In the optical fiber drawing apparatus according to the second aspect of the present invention, since a pressure reducing device for reducing the pressure inside the furnace body is connected to the furnace body, the pressure reduction operation inside the furnace body can be easily performed.

[Brief explanation of the drawing]

FIG. 1 is a longitudinal sectional view showing an embodiment of an optical fiber drawing apparatus according to the present invention.
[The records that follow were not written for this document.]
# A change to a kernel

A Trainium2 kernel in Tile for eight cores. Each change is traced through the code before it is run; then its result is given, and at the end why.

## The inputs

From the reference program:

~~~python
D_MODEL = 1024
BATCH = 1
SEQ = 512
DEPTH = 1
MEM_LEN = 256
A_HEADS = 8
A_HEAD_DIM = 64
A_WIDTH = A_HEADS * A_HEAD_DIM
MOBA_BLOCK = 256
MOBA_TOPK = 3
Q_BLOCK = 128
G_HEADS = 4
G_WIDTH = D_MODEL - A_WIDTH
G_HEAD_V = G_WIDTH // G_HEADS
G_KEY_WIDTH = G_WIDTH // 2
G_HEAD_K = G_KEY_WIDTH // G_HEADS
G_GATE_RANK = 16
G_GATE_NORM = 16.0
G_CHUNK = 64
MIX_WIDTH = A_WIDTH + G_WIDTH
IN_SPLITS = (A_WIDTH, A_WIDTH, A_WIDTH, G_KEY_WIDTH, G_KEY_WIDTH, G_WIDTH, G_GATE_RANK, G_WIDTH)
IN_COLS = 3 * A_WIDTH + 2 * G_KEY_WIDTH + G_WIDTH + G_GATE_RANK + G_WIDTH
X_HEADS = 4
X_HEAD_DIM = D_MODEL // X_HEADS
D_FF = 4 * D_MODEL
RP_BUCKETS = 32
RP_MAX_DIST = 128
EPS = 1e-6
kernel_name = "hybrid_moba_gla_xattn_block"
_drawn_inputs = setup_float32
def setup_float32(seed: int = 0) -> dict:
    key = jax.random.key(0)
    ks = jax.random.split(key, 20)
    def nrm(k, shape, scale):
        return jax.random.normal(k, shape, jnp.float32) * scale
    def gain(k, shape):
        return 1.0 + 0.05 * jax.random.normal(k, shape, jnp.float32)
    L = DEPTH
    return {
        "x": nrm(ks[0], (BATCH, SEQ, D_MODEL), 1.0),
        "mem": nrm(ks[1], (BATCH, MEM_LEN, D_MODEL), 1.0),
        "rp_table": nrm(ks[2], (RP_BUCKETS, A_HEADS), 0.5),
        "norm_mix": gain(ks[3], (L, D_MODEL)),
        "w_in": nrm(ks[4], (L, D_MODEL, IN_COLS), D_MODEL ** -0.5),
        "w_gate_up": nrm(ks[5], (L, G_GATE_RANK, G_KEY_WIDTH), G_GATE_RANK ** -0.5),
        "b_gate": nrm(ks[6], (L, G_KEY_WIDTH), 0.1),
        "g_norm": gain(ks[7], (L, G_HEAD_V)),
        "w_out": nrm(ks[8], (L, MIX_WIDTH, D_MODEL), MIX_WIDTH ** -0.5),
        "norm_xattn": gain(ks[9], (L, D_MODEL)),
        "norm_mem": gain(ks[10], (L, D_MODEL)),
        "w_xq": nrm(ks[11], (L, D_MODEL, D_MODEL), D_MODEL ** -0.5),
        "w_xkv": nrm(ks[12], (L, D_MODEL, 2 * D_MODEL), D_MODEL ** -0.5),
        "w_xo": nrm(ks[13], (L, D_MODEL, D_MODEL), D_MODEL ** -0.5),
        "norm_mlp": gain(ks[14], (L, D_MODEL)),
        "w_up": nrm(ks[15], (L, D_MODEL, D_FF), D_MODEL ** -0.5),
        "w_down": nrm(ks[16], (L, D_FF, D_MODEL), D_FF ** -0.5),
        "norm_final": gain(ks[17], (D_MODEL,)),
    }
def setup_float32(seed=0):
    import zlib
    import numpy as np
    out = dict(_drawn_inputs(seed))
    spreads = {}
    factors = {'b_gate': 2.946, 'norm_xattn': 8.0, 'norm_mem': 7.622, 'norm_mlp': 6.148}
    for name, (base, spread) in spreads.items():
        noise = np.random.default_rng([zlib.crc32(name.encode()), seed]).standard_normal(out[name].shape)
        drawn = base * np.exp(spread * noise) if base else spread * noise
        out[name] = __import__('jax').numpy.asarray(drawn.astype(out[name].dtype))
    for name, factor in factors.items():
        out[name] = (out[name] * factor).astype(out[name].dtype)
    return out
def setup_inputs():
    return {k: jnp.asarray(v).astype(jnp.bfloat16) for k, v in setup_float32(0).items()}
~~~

FIG. 2 is a longitudinal sectional view showing an embodiment of a conventional optical fiber drawing apparatus.

[Explanation of symbols]

1 Furnace body 2 Furnace core tube 3 Carbon heater 4 Insulation material 5 Base 8a Seal gas inlet 8b Seal gas outlet 9 Optical fiber base material 10 Optical fiber 11 Suction pipe 12 Vacuum pump 13 Pressure gauge 14 Controller 15　　　　　Pressure reduction device

Claims (2)

[Claims] 1. Using an optical fiber drawing furnace in which a core tube is disposed at the center of the furnace body, and a carbon heater is disposed inside the furnace body on the outer periphery of the core tube, an optical fiber preform inserted into the furnace body is drawn. heating the lower part with the carbon heater,
In the optical fiber drawing method of drawing an optical fiber from a heated and melted portion of the optical fiber preform, after reducing the pressure inside the furnace body, the carbon heater is heated while sealing gas is supplied into the furnace body, and the 1. A method for drawing an optical fiber, comprising starting drawing of the fiber. 2. A furnace tube is disposed at the center of the furnace body, a carbon heater is disposed inside the furnace body at the outer periphery of the furnace tube, and the lower part of the optical fiber preform inserted into the furnace body is heated by the carbon heater. An optical fiber drawing device that heats and draws an optical fiber from a heated and molten portion of the optical fiber preform, characterized in that the furnace body is connected to a pressure reducing device that reduces the pressure inside the furnace body. line drawing device.